Reformierte Pfarrherren sind auch nur Menschen!

Thalheim hatte im 16. und 17. Jahrhundert – wie viele andere Pfarreien – nicht immer Glück mit seinen Prädikanten. Im gesamten bernischen Unteraargau verloren seit der Reformation (1528) und bis zum Ende des Jahrhunderts 38 Pfarrherren ihre Stelle. Im 17. Jahrhundert sank die Zahl der ihres Amtes enthobenen Seelsorger dann drastisch auf 17, im 18. Jahrhundert auf nur noch 3 Pfarrpersonen. Neben den Abgesetzten gab es eine ungleich grössere Zahl von Prädikanten, die gerügt, zitiert, bestraft, aber nicht «entsetzt» worden waren. Die über 1’200 Geistlichen der Berner Zeit (bis 1798) «lebten mit unserem Volk, waren seine Söhne und wurden von ihm getragen oder zerschellten an ihm» (Willy Pfister).

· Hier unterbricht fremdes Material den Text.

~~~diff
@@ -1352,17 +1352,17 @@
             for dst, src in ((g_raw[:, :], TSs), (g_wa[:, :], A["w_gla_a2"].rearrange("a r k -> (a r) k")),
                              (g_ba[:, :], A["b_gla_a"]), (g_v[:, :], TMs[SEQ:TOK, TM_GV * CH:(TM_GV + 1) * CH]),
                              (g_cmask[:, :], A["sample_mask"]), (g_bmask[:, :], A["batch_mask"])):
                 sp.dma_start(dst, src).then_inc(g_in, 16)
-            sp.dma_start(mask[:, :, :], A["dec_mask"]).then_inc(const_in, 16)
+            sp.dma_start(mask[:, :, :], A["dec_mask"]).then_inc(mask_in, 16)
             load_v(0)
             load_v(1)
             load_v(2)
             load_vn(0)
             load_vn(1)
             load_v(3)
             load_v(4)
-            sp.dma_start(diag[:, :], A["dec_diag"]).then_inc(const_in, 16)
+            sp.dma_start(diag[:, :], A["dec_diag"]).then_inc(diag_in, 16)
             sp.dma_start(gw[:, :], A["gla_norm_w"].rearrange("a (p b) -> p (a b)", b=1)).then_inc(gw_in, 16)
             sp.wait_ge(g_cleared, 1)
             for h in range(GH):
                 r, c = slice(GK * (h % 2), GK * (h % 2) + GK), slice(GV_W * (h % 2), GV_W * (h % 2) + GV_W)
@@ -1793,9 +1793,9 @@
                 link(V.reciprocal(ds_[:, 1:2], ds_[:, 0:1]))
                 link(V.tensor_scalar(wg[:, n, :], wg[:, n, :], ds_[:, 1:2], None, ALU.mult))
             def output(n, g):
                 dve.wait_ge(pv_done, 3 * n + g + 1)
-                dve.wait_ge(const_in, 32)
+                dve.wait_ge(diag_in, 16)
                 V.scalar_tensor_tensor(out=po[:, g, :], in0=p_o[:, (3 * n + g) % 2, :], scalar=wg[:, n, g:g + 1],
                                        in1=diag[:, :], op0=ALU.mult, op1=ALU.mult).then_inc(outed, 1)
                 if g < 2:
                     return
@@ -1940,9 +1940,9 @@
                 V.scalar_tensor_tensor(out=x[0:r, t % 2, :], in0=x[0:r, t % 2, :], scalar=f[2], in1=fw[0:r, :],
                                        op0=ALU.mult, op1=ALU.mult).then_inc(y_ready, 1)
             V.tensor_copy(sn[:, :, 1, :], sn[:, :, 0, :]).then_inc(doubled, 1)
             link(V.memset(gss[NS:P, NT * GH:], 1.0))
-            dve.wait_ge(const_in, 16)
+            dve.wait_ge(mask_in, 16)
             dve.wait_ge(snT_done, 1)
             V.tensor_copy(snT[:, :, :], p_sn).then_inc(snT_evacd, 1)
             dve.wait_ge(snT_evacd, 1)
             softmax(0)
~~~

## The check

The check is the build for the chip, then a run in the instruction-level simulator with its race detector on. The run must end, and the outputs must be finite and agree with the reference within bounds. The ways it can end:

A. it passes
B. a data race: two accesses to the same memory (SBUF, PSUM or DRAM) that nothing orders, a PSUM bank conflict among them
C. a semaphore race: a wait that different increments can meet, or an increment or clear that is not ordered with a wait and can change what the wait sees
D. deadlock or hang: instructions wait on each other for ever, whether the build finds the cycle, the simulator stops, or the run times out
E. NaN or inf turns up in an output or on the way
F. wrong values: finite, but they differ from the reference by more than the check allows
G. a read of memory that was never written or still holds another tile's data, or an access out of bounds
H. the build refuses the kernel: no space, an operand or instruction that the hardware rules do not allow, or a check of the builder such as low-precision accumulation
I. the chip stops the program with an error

Johannes Aehler war wohl der erste Prädikant in Thalheim. Er ist hier (mit Unterbrüchen) von 1528 bis 1566 nachweisbar. Immer wieder musste sich der Berner Rat mit seiner Person befassen. 1565 wurde ihm empfohlen, statt Geld und Güter nach Basel zu schicken, sich doch lieber um seinen ledigen, in Armut lebenden Sohn und seine vielen Kinder zu kümmern. Ein Jahr später musste er die Konsequenzen tragen für Schmähungen der Kapitelsherren (im vorgesetzte Pfarrherren des Kapitels Brugg). Bereits 1541 hatte Pfarrer Aehler für seinen unehelichen Sohn gegen die Bezahlung von drei Gulden die Befreiung von den Nachteilen einer unehelichen Geburt erhalten. Künftig sollte er wieder wie ein eheliches Kind Rechtsgeschäfte tätigen können.

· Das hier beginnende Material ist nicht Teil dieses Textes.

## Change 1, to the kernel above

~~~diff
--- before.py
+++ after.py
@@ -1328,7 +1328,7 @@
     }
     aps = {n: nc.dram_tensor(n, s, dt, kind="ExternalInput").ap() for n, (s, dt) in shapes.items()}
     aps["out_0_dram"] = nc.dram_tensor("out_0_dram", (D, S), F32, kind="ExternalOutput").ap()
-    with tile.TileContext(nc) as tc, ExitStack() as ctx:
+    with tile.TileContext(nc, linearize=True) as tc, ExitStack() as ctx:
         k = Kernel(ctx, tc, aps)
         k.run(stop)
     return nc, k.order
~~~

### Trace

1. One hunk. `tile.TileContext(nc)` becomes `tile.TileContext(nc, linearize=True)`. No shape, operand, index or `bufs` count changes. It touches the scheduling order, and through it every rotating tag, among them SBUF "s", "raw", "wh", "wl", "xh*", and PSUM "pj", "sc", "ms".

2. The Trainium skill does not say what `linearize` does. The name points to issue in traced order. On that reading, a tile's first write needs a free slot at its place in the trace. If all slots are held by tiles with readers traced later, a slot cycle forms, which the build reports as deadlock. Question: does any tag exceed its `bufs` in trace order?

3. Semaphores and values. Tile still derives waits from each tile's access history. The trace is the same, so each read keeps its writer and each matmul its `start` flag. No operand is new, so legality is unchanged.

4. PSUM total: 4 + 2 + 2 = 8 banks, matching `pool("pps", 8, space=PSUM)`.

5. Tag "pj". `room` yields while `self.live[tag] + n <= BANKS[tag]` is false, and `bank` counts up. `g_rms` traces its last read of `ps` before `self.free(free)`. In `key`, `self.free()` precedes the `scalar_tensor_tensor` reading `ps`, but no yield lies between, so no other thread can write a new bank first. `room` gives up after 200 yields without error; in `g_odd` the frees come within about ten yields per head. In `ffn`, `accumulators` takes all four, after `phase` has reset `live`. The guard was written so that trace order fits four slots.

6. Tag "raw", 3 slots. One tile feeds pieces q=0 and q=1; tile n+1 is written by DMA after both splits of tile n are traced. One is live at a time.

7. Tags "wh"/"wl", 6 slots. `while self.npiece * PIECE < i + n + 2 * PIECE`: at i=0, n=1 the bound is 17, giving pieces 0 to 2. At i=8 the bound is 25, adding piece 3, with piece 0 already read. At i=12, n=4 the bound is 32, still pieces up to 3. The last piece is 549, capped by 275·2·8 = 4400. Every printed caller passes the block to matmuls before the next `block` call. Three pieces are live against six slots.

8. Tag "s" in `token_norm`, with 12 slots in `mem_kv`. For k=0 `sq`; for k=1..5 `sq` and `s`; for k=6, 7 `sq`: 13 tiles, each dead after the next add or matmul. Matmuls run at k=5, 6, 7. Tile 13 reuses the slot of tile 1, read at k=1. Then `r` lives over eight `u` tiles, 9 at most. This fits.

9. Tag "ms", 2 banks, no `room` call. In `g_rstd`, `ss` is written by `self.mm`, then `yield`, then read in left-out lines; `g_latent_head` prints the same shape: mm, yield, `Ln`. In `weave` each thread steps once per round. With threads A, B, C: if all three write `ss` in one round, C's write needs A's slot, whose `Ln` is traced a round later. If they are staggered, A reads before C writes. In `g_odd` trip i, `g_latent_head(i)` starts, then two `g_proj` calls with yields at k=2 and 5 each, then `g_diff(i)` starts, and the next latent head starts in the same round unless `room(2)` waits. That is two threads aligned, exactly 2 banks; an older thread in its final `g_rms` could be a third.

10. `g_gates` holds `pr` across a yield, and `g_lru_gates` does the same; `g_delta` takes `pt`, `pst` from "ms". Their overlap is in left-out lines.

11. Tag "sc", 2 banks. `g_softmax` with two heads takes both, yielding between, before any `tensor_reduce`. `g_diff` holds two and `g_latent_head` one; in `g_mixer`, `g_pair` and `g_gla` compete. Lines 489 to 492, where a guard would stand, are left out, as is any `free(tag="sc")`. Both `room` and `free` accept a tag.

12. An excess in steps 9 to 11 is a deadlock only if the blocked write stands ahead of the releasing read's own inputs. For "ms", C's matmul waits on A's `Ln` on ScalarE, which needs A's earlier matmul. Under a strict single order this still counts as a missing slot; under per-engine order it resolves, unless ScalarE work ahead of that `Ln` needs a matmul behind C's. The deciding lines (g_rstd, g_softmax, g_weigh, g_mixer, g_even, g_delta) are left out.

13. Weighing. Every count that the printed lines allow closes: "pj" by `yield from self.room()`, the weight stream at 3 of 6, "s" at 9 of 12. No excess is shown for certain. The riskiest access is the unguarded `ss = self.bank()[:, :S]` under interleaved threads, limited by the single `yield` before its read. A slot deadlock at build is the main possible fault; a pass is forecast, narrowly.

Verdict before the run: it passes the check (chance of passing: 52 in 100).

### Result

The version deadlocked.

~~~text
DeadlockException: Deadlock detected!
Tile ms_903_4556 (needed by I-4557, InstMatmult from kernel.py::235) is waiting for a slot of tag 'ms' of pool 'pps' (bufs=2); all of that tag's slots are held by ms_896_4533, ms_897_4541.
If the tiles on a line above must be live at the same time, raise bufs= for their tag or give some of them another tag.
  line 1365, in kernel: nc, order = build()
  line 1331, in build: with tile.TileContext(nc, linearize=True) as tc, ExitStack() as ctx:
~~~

Johannes Aehlers Nachfolger wurde 1566 Magnus Zankmeister aus Memmingen. Er war zuvor in kurzer Abfolge Prädikant in Mandach (1558-1560), Birr (1560-1565) und Veltheim (1565-1566) gewesen. Zankmeister starb 1672 in Thalheim im Amt. Während seiner Mandacher Zeit war er nach Bern zitiert worden, um ihn wegen seiner «liederlichen und köstlichen» Haushaltung zur Rechenschaft zu ziehen.

Magnus Zankmeisters Nachfolger war Samuel Möriker von Aarau. Er blieb bis zu seinem Tod 1611 (ein Pestjahr) in Thalheim und war seit den späten 1580er-Jahren wegen argen Geldschulden, schlechter Haushaltsführung, Sticheleien und Beleidigungen, vor allem aber wegen Gerüchten über amouröse Affären vielfach vor das Kapitel geladen worden.

In der Gemeinde stehe er, ist in den Kapitelsakten nachzulesen, in einem mächtigen Gerede über Ehebruch mit Baschi Schneiders, des Baders Frau, und soll seine Töchter besser in Zucht und Gottesfurcht halten. Es gebe Streit und Unruhe im Dorf. Er habe von böswilligen Dorfbewohnern Schlimmes zu ertragen, beklagte sich Prädikant Möriker. Das Kapitel rät ihm, sich unnützer Reden zu enthalten.

Bald schon tauchen aber neue Klagen auf. Er stehe wiederum in Verdacht mit seines Nachbarn Weib unerlaubten Umgang zu pflegen. Er trage ihr Wein und anderes zu, indessen lasse er seine Ehefrau im Mangel sitzen.

Obwohl ihm der Dekan ein Wirtshausverbot auferlegt hatte, soll der Prädikant in zwei Wochen 14–15 Gulden verzehrt haben. Die Wirtin sei zudem die Schwester jener Frau, mit der er in bösem Verdacht stehe, und in jenem Wirtshaus würden auch «die Einzüge gehalten» (=die Treffen stattfinden).

Nach einem Pfarrherren, der keinen Anlass zu Klagen gab (Jakob Fischer, 1611–1627 in Thalheim), trat Georg Zink, ein Flüchtling aus der Pfalz 1627, sein Amt in Thalheim an. Er wurde 1640 abgesetzt, weil er im Streit mit dem Landvogt von Schenkenberg beleidigende Vorwürfe geäussert hatte.